# HOW TO COMPLETE THIS TASK
Your answer should consist of all lines in the listing that hold the word "normalise".

····················

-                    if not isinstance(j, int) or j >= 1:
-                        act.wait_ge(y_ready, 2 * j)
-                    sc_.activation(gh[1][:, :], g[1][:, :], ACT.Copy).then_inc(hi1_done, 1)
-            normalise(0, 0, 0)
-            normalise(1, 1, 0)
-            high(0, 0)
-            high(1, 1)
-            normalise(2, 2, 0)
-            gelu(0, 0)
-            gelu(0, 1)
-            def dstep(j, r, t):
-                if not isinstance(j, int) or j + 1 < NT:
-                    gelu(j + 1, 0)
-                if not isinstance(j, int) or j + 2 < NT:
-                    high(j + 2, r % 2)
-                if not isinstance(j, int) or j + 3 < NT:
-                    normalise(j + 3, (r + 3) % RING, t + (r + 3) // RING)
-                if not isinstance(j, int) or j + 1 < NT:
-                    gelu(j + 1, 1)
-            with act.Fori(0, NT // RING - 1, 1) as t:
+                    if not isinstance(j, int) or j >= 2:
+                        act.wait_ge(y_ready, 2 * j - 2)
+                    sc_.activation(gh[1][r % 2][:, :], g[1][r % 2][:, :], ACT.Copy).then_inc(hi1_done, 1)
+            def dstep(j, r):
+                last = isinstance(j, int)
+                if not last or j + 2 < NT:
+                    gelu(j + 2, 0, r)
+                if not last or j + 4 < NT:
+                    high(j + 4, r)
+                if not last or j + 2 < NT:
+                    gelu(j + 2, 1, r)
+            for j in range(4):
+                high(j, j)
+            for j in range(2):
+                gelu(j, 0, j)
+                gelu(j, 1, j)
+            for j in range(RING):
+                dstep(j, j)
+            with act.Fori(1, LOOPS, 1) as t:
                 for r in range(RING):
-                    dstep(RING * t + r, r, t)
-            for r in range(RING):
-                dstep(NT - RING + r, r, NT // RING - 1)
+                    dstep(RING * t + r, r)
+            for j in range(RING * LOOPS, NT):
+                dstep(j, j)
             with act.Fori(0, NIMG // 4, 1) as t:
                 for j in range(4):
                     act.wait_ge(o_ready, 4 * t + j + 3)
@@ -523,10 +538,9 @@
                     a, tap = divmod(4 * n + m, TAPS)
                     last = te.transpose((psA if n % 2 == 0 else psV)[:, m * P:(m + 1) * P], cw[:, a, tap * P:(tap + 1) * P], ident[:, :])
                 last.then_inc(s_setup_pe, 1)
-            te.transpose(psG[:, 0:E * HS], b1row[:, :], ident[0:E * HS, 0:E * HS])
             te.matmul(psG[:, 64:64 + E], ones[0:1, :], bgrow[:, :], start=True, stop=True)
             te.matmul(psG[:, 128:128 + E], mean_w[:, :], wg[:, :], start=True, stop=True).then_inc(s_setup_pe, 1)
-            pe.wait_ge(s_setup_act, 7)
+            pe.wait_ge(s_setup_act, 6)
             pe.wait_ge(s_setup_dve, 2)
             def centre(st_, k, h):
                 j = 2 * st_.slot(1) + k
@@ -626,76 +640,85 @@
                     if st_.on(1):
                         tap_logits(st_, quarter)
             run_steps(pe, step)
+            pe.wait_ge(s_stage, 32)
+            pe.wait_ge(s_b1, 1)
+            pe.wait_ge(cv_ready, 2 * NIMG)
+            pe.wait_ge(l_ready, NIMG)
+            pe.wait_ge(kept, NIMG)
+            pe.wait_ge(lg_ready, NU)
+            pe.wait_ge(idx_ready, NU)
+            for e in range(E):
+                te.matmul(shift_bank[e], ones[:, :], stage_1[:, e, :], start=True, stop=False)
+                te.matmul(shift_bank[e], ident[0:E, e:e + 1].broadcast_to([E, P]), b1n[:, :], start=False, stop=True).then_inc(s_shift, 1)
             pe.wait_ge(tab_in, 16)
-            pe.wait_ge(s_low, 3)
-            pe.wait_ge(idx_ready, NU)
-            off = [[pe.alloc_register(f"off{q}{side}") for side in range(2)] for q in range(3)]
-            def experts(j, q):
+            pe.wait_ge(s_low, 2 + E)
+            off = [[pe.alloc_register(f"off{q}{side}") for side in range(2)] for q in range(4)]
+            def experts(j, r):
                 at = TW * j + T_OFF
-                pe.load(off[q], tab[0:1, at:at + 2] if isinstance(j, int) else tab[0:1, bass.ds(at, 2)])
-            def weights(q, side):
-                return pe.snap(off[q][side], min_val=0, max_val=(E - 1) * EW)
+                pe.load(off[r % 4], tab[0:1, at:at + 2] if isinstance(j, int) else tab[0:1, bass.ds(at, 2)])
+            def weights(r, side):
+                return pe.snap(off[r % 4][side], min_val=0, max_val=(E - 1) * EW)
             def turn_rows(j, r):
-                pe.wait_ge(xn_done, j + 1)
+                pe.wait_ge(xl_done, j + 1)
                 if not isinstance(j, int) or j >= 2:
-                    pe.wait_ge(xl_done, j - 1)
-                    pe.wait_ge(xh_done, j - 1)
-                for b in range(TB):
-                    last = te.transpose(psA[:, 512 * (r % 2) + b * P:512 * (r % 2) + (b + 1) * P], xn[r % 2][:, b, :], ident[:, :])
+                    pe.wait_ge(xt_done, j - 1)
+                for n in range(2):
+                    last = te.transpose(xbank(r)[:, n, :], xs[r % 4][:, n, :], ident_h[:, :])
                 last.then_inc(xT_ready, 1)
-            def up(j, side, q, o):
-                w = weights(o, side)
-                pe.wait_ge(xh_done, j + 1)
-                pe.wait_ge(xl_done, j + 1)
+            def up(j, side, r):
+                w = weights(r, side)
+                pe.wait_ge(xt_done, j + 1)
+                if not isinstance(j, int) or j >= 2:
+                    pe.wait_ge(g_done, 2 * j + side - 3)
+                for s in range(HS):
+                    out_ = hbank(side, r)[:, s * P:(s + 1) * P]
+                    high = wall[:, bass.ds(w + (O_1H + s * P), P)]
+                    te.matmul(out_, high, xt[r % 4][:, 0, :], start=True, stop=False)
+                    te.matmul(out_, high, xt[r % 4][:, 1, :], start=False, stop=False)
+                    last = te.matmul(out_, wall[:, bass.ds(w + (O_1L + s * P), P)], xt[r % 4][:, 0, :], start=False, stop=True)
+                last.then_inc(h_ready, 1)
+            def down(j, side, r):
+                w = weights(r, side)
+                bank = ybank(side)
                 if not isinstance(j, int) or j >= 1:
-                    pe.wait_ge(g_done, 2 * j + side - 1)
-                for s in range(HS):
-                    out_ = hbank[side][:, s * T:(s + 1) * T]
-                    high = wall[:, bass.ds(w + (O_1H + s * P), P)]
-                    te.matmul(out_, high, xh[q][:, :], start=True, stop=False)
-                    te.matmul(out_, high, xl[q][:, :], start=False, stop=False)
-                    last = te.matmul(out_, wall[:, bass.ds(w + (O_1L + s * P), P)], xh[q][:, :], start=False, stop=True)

····················

# SOLUTION
-            normalise(0, 0, 0)
-            normalise(1, 1, 0)
-            normalise(2, 2, 0)
-                    normalise(j + 3, (r + 3) % RING, t + (r + 3) // RING)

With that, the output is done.